Do you believe Donald Trump and his policies are more Paleoconservative, or Communist?

Isn't it obvious? Donald Trump is a fascist. Communists are extreme socialists and socialists believe in a classless society by government redistribution of wealth to the poor through a centrally planned economy. Fascists, on the other hand, believe in maximizing corporate good by government redistribution of wealth to those deemed best able to use it through a centrally planned economy. Benito Mussolini, the most famous fascist ever, declared fascism to be corporatism. The strongest examples of fascism in this country? The banker bailouts and the Kelo decision. Kelo stood for the idea that the government should be able to take your property through imminent domain and give it to another private owner based on the idea that the other private owner could increase the value of the property and thus the property tax revenue to the government. Trump supports that use (abuse actually) of imminent domain. And on bailouts, not only did (does?) Donald Trump support them, he's been the recipient of a government arranged bailout. He's the definition of "too big to fail."

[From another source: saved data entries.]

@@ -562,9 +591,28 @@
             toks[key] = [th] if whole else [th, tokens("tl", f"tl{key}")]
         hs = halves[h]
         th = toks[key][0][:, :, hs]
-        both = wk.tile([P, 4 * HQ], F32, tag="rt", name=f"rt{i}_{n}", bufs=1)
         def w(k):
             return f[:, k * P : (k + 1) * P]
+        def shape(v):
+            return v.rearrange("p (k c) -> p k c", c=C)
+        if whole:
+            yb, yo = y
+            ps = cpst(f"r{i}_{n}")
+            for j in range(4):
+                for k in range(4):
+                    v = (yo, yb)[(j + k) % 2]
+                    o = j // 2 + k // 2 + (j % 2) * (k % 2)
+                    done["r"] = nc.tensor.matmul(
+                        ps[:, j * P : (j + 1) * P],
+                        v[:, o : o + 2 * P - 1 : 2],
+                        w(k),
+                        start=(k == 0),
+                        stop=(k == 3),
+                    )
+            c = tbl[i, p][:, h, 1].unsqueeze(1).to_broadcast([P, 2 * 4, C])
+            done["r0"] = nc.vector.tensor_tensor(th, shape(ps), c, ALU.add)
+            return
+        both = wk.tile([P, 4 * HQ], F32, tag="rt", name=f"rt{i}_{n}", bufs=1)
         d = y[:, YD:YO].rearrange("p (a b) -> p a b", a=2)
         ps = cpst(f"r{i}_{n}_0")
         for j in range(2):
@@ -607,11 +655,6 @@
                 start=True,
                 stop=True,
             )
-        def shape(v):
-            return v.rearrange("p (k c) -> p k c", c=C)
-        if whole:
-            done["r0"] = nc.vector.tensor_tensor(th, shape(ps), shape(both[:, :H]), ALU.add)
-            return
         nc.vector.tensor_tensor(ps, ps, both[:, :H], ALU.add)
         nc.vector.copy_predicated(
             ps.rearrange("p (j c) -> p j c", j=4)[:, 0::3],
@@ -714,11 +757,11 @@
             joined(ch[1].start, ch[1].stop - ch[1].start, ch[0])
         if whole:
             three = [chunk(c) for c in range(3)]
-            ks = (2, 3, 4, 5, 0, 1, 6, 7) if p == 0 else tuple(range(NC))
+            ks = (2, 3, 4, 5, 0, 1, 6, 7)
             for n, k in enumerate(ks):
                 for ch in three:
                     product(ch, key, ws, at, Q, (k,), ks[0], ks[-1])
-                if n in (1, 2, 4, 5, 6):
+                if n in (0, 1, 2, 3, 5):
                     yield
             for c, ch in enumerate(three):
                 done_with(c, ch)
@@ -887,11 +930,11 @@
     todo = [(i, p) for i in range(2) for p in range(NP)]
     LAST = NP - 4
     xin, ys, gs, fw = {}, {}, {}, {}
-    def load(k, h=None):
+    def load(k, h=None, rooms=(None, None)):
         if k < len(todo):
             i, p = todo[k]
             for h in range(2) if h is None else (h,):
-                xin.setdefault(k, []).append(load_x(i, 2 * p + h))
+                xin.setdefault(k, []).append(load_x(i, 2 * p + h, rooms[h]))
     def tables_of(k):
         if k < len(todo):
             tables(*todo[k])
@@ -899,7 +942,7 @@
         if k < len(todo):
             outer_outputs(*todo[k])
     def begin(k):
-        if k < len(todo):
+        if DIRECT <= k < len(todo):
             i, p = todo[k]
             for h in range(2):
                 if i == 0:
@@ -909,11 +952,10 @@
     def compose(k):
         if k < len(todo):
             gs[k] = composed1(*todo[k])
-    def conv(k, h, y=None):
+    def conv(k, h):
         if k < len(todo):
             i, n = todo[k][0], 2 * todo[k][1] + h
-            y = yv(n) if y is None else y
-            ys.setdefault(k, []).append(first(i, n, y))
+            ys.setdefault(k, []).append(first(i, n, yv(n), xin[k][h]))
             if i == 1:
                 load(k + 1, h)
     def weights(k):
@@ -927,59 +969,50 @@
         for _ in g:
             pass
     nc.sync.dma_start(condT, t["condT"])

http://www.nytimes.com/1990/08/23/business/trump-signs-bailout-pact.html

http://www.foxnews.com/story/2008/09/26/donald-trump-on-700-billion-bailout-plan.html

http://articles.chicagotribune.com/...ttle-chase-manhattan-bank-castle-hotel-casino

http://articles.chicagotribune.com/...10002_1_savings-and-loans-donald-trump-credit

Come to think of it, might the Trump bailouts be his Achilles heel?